Сегодня описано много разновидностей ганглиозных клеток[251], но в 1950?е годы Штефан Куффлер изучал две ключевые: клетки с on-центром и с off-центром. Первые максимально активны тогда, когда экспериментальному животному показывают небольшое светлое пятно на темном фоне, вторые, наоборот, когда ему показывают небольшое темное пятно на светлом фоне. Если экран равномерно освещен или затемнен, то ни тем ни другим это неинтересно.

Ганглиозные клетки в центральном поле зрения используют причудливо выплетенную нейронную сеть, чтобы сравнивать освещенность своей собственной колбочки и ее соседей. Я опишу вам этот механизм, потому что он классный. Но запутанный.

Представьте себе три клетки-колбочки, расположенные по соседству. Одна из них, центральная, получает поток света. Остальные две, по краям от нее, света не получают. Это потому, что мы показываем животному светлую точку на черном фоне.

А надо сказать, что фоторецепторы – довольно странные ребята. Они активны и выделяют нейромедиатор именно тогда, когда находятся в темноте, а когда они освещены, то их активность, наоборот, падает. Соответственно, в нашей ситуации две колбочки по краям посылают сигналы, а центральная колбочка молчит.

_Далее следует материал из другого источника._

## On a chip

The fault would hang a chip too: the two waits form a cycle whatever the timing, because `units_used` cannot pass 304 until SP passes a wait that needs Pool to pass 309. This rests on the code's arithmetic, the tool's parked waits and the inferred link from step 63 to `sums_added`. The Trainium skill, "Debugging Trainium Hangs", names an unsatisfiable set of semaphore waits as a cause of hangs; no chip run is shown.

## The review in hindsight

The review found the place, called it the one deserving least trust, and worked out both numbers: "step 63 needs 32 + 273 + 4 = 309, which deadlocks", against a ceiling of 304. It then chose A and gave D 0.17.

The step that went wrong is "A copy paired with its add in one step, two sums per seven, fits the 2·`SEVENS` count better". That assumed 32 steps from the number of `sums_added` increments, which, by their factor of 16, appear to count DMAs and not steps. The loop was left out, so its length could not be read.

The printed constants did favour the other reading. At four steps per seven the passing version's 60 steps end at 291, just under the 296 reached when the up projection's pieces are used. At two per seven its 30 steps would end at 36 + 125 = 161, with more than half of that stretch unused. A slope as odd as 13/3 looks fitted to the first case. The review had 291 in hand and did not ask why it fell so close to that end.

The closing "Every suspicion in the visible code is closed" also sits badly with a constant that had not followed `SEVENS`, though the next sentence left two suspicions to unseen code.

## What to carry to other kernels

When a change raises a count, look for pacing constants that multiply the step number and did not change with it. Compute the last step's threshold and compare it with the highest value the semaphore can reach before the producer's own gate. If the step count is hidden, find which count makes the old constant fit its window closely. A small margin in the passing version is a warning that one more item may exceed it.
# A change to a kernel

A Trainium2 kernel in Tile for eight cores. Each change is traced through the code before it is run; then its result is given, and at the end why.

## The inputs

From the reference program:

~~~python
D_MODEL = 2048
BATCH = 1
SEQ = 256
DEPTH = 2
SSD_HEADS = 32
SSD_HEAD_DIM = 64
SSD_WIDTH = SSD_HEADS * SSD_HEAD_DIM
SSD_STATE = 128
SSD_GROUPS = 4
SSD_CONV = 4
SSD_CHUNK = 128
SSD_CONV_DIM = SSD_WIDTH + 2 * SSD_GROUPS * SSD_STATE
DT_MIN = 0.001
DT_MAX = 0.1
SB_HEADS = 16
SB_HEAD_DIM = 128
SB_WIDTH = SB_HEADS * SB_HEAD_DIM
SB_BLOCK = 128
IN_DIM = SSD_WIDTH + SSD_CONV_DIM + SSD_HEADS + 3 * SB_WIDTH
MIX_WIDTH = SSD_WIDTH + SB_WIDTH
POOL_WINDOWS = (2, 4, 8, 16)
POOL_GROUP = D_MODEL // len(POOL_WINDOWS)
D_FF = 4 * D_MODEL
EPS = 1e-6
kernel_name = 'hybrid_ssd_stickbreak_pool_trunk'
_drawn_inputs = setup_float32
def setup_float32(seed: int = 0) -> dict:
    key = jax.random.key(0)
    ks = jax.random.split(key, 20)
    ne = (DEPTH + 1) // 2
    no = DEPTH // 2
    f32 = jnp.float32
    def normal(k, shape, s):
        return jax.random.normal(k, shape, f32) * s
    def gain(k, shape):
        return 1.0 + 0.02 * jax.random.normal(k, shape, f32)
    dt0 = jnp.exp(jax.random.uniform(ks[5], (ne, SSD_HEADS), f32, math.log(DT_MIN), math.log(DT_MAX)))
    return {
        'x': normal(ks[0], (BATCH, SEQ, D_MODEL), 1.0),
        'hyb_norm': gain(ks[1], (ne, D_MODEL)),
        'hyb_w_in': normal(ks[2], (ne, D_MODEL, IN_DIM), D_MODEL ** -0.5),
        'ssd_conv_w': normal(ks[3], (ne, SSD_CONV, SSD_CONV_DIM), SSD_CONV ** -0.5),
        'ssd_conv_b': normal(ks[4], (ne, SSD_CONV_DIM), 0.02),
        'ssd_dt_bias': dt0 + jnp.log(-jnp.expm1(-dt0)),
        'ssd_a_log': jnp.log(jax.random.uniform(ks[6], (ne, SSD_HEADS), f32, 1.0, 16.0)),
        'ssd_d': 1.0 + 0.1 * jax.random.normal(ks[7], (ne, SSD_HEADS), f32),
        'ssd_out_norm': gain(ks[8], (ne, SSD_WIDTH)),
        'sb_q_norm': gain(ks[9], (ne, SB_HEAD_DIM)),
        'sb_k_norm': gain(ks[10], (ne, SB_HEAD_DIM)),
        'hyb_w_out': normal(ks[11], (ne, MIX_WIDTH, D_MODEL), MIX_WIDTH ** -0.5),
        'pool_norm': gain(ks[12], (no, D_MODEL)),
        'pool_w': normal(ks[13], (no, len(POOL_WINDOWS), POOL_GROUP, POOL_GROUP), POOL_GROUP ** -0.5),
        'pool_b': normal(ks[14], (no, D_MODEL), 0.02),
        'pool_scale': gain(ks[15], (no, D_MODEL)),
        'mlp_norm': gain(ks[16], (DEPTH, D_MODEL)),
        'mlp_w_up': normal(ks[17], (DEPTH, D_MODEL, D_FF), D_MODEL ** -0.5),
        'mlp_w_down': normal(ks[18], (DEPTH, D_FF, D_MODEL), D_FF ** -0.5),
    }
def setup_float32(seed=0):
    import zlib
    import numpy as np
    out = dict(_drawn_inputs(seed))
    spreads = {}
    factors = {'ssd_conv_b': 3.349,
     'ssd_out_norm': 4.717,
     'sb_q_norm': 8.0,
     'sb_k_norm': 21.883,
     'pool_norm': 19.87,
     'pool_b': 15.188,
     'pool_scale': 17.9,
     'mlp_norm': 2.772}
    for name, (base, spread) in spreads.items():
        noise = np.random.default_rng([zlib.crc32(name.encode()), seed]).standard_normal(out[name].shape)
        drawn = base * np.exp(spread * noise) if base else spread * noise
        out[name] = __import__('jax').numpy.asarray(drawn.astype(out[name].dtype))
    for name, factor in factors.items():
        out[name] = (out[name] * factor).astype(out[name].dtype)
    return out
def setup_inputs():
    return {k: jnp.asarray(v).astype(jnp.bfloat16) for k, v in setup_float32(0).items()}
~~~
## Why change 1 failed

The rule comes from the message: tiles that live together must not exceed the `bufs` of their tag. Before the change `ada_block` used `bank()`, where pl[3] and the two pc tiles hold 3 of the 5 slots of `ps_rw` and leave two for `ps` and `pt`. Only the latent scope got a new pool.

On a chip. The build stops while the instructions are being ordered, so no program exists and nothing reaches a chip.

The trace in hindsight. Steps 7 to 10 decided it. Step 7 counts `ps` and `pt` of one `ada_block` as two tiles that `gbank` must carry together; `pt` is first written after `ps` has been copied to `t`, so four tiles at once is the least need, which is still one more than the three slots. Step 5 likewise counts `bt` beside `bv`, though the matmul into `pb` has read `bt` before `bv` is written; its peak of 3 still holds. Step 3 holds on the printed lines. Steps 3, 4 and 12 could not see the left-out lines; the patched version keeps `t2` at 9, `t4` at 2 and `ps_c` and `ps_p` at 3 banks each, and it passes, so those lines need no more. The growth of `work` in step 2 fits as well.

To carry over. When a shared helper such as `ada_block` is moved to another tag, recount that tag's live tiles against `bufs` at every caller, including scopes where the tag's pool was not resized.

К центральной колбочке подсоединено передаточное звено: биполярная клетка. В данном случае она оснащена таким набором мембранных рецепторов, чтобы возбуждаться именно тогда, когда вверенная ей колбочка освещена и не выделяет нейромедиатор.

Но колбочка пока недостаточно молчит. От самого по себе упавшего на нее луча света ее активность снизилась, но не пропала. Соответственно, биполярная клетка передает сигнал дальше, но очень слабо и неуверенно. Чтобы биполярная клетка достаточно сильно возбудилась и начала интенсивно воздействовать на следующее звено, ганглиозную клетку с on-центром, должны соблюдаться два условия: во?первых, чтобы центральная клетка была освещена. Во-вторых, чтобы соседние с ней клетки-колбочки освещены не были.

Второе условие контролируется с помощью еще одного нейрона: горизонтальной клетки. Она соединена со всеми тремя колбочками. А у нее такое свойство, что она реагирует на активность колбочек и, если они расшумелись, отправляет им подавляющие сигналы.

В ситуации, когда светлое пятно большое и все три колбочки неактивны, горизонтальная клетка с ними ничего не делает, потому что они и так не шумят. А вот в интересующей нас ситуации, когда одна колбочка уже малоактивна, а остальные две как раз выделяют много нейромедиатора, потому что не освещены, горизонтальная клетка реагирует на это – и подавляет работу всех трех.

Теперь наша центральная клетка-колбочка подавлена сразу по двум причинам. Во-первых, потому что на нее просто попал свет. Во-вторых, одновременно еще и потому, что на соседние клетки он как раз не попал, они выделяли нейромедиаторы, раздразнили горизонтальную клетку, а она сказала: “Да заткнитесь же вы!” всем своим колбочкам сразу.

Это делает центральную клетку-колбочку достаточно молчаливой, чтобы биполярная клетка, заметив это обстоятельство, сгенерировала свой собственный отчетливый сигнал и передала его дальше – на ганглиозную клетку с on-центром.

То есть нейронные сети в нашей сетчатке конструктивно организованы таким образом, чтобы максимально интенсивно реагировать именно на контраст. На переход между светом и тенью. На то обстоятельство, что одни колбочки освещены, а другие, по соседству, нет. Любое темное пятно на светлом фоне (или наоборот) немедленно бросается нам в глаза, в прямом смысле слова. Это довольно важно для нашего выживания, ведь контрастное пятно может оказаться, например, ядовитым насекомым.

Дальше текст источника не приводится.